High-Concurrency Async Workers
For async I/O-bound workers, increase concurrency significantly:
# Global settings for async workers
export conductor.worker.all.domain=production
export conductor.worker.all.poll_interval_millis=100 # Lower polling delay for async
# Async worker - high concurrency (event loop can handle it!)
export conductor.worker.fetch_api_data.thread_count=200
# Sync worker - keep moderate thread count
export conductor.worker.process_cpu_task.thread_count=10
# Async worker - high concurrency with single event loop
@worker_task(task_definition_name='fetch_api_data')
async def fetch_api_data(url: str):
async with httpx.AsyncClient() as client:
return await client.get(url)
# Sync worker - traditional thread pool
@worker_task(task_definition_name='process_cpu_task')

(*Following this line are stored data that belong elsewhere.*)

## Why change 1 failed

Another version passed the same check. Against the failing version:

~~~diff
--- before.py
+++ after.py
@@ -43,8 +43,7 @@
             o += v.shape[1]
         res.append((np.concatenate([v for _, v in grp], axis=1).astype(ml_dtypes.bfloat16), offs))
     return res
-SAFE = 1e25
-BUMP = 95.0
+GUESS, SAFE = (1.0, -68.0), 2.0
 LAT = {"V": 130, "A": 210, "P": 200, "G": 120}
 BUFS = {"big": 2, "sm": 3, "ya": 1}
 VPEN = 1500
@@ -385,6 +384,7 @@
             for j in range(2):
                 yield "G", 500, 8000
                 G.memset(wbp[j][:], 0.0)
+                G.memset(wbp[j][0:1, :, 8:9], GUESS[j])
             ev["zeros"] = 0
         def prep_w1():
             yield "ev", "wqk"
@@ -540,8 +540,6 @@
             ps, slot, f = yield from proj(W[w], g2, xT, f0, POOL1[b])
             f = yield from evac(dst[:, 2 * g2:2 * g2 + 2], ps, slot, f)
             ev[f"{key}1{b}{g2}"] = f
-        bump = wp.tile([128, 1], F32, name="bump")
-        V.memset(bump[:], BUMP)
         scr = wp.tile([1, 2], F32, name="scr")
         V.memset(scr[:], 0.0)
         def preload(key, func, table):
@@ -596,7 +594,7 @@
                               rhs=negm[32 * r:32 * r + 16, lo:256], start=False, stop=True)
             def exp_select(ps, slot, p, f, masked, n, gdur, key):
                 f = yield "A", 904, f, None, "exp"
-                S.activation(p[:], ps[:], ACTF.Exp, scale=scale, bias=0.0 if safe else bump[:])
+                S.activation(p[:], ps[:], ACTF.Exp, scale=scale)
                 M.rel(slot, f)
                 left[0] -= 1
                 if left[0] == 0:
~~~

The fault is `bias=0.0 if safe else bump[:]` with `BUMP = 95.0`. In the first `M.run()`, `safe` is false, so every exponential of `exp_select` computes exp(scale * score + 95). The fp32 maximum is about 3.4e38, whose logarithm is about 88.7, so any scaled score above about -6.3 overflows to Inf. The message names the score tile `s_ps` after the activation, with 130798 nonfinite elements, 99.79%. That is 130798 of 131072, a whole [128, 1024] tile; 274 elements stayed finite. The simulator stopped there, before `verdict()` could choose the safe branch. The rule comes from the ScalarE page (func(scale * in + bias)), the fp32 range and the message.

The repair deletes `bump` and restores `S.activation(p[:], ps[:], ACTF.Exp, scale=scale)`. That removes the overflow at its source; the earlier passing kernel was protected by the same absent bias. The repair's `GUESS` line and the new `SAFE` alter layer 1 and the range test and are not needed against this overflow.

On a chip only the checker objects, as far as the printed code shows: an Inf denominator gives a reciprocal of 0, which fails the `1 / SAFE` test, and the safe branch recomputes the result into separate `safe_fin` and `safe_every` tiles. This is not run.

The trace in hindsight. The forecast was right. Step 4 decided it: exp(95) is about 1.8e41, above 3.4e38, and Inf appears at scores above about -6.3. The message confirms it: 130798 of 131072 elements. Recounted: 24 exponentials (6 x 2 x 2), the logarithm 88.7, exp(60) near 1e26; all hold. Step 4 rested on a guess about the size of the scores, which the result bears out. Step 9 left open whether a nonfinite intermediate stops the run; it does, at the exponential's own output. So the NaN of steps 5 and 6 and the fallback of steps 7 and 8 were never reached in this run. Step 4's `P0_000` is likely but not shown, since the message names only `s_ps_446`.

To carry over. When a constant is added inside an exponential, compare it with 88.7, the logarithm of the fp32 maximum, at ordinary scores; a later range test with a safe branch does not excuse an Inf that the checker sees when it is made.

def process_cpu_task(data: dict):
return expensive_computation(data)
Result:
fetch_api_data: 200 concurrent async tasks in 1 thread!process_cpu_task: 10 threads for CPU-bound work
Pausing Workers
Temporarily disable workers without stopping the process:
# Pause all workers (maintenance mode)
export conductor.worker.all.paused=true
# Pause specific worker only
export conductor.worker.process_order.paused=true
When a worker is paused:
- It stops polling for new tasks
- Already-executing tasks complete normally
- The
task_paused_totalmetric is incremented for each skipped poll - No code changes or process restarts required
Use cases:
- Maintenance: Pause workers during database migrations or system maintenance
- Debugging: Pause problematic workers while investigating issues
- Gradual rollout: Pause old workers while testing new deployment
- Resource management: Temporarily reduce load by pausing non-critical workers
Unpause workers by removing or setting the variable to false:
unset conductor.worker.all.paused
# or
export conductor.worker.all.paused=false
Monitor paused workers using the task_paused_total metric:
# Check how many times workers were paused
task_paused_total{taskType="process_order"}
Multi-Region Deployment
Route different workers to different regions using domains:
# US workers
export conductor.worker.us_process_order.domain=us-east
export conductor.worker.us_process_payment.domain=us-east
# EU workers
export conductor.worker.eu_process_order.domain=eu-west
export conductor.worker.eu_process_payment.domain=eu-west
Canary Deployment
Test new configuration on one worker before rolling out to all:
# Production settings for all workers
export conductor.worker.all.domain=production
export conductor.worker.all.poll_interval_millis=200
# Canary worker uses staging domain for testing
export conductor.worker.canary_worker.domain=staging
Boolean Values
Boolean properties accept multiple formats:
True values: true, 1, yes
False values: false, 0, no
export conductor.worker.all.lease_extend_enabled=true
export conductor.worker.critical_task.register_task_def=1
export conductor.worker.background_task.lease_extend_enabled=false
export conductor.worker.maintenance_task.paused=true
Docker/Kubernetes Example
Docker Compose
services:
worker:
image: my-conductor-worker
environment:
- conductor.worker.all.domain=production
- conductor.worker.all.poll_interval_millis=250
- conductor.worker.critical_task.thread_count=50
Kubernetes ConfigMap
apiVersion: v1
kind: ConfigMap
metadata:
name: worker-config
data:
conductor.worker.all.domain: "production"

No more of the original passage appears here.